Pytorch-lightning: Log epoch as step when on_epoch=True and on_step=False

Created on 27 Aug 2020 · 5Comments · Source: PyTorchLightning/pytorch-lightning

🚀 Feature

When using the new structured Result API, it is no longer possible to force PL to report the epoch as the current step to loggers instead of the global step (or elapsed number of training steps).

Motivation

This results in confusing results when viewing results in a tool that uses step count by default (e.g. tensorboard's scalars view). Intuitively, one would think .log(..., on_epoch=True, on_step=False) would count epochs and not steps.

It is possible to obtain this behaviour by overriding both training_epoch_end _and_ validation_epoch_end and returning an EvalResult with a "step" metric. Unfortunately, this adds back a bunch of boilerplate and many of the nice metric aggregation features PL offers when *_epoch_end is not implemented.

Pitch

Either a) allow for overriding the step for a given result, or b) default that step to current_epoch when on_epoch=True and on_step=False.

Alternatives

Use a "step" key with the old dict-based logging system (not documented, but worked as of 0.8.3)
Override train/validation_epoch_end and add return an EvalResult with .log('step', self.current_epoch).

Additional context

Original discussion: https://forums.pytorchlightning.ai/t/is-there-a-way-to-only-log-on-epoch-end-using-the-new-result-apis/74/3

ResultObj enhancement help wanted

Source

ToucheSir

👍1

Most helpful comment

is this behavior really desired? When graphing, don't you want everything to be on the same scale?
if this change happens, the metrics logged by epoch won't be able to be compared visually with things logged per step...

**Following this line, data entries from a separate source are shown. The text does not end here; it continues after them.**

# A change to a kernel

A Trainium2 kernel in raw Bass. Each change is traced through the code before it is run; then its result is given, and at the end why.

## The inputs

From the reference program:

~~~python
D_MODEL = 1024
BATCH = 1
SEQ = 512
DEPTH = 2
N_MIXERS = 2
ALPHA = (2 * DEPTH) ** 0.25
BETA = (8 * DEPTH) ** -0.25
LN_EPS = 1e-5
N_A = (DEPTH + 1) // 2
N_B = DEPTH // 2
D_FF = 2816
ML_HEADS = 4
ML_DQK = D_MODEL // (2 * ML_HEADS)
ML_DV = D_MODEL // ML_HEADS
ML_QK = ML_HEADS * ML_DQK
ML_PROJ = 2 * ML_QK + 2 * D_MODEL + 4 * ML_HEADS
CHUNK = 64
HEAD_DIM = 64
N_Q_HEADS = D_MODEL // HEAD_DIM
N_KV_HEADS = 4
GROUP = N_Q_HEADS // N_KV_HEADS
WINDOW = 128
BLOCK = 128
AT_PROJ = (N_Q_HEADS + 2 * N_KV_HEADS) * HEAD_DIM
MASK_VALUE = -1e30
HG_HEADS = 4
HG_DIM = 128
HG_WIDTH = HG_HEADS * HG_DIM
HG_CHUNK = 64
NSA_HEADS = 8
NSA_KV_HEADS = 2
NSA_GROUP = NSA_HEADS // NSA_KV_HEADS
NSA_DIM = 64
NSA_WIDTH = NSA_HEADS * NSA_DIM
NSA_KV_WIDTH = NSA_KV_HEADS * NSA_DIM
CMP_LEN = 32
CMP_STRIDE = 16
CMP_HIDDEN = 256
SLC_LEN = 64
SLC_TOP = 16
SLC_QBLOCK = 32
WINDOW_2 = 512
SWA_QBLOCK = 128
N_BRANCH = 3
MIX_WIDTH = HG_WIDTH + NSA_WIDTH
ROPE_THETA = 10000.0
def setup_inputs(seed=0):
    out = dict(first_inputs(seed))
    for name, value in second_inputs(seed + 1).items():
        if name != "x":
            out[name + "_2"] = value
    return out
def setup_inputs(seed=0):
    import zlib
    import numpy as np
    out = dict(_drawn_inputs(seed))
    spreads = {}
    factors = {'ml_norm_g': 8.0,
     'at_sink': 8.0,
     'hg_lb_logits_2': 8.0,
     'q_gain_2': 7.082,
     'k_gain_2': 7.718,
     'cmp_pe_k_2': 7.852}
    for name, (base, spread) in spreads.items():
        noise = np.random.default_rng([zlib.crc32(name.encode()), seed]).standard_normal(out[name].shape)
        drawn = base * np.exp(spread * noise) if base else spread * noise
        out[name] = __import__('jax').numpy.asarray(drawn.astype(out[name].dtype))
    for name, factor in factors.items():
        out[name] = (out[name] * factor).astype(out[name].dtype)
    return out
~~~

makes it really hard to compare apples to apples.

I don't think we should make this change.
@PyTorchLightning/core-contributors ?

williamFalcon on 3 Oct 2020

👍2

All 5 comments

Hi! thanks for your contribution!, great first issue!

github-actions[bot] on 27 Aug 2020

any ideas for the case on_epoch=True and on_step=True?

Edit:
looking through the code it would be simple enough to make on_epoch=True to log using epochs but that wouldn't allow it to keep using steps when on_step is also True, perhaps they should be made mutually exclusive? I can't think of a situation where I would log both on the same graph even if they are both using steps for x.

Edit 2:
nvm they are logged to two different keys so there should be no conflict, simple 1 line change

s-rog on 28 Aug 2020

makes it really hard to compare apples to apples.

I don't think we should make this change.
@PyTorchLightning/core-contributors ?

williamFalcon on 3 Oct 2020

👍2

As per the discourse discussion, logs could be on epoch only xor step only so everything would be on the same scale (modulo whatever ephemeral logs show up on the progress bar). However, it's not possible now if one wants to log _everything_ on epoch without overriding *_epoch_end.

ToucheSir on 3 Oct 2020

This changed with new API for logging. Please upgrade to 1.0.2. Feel free to reopen if needed.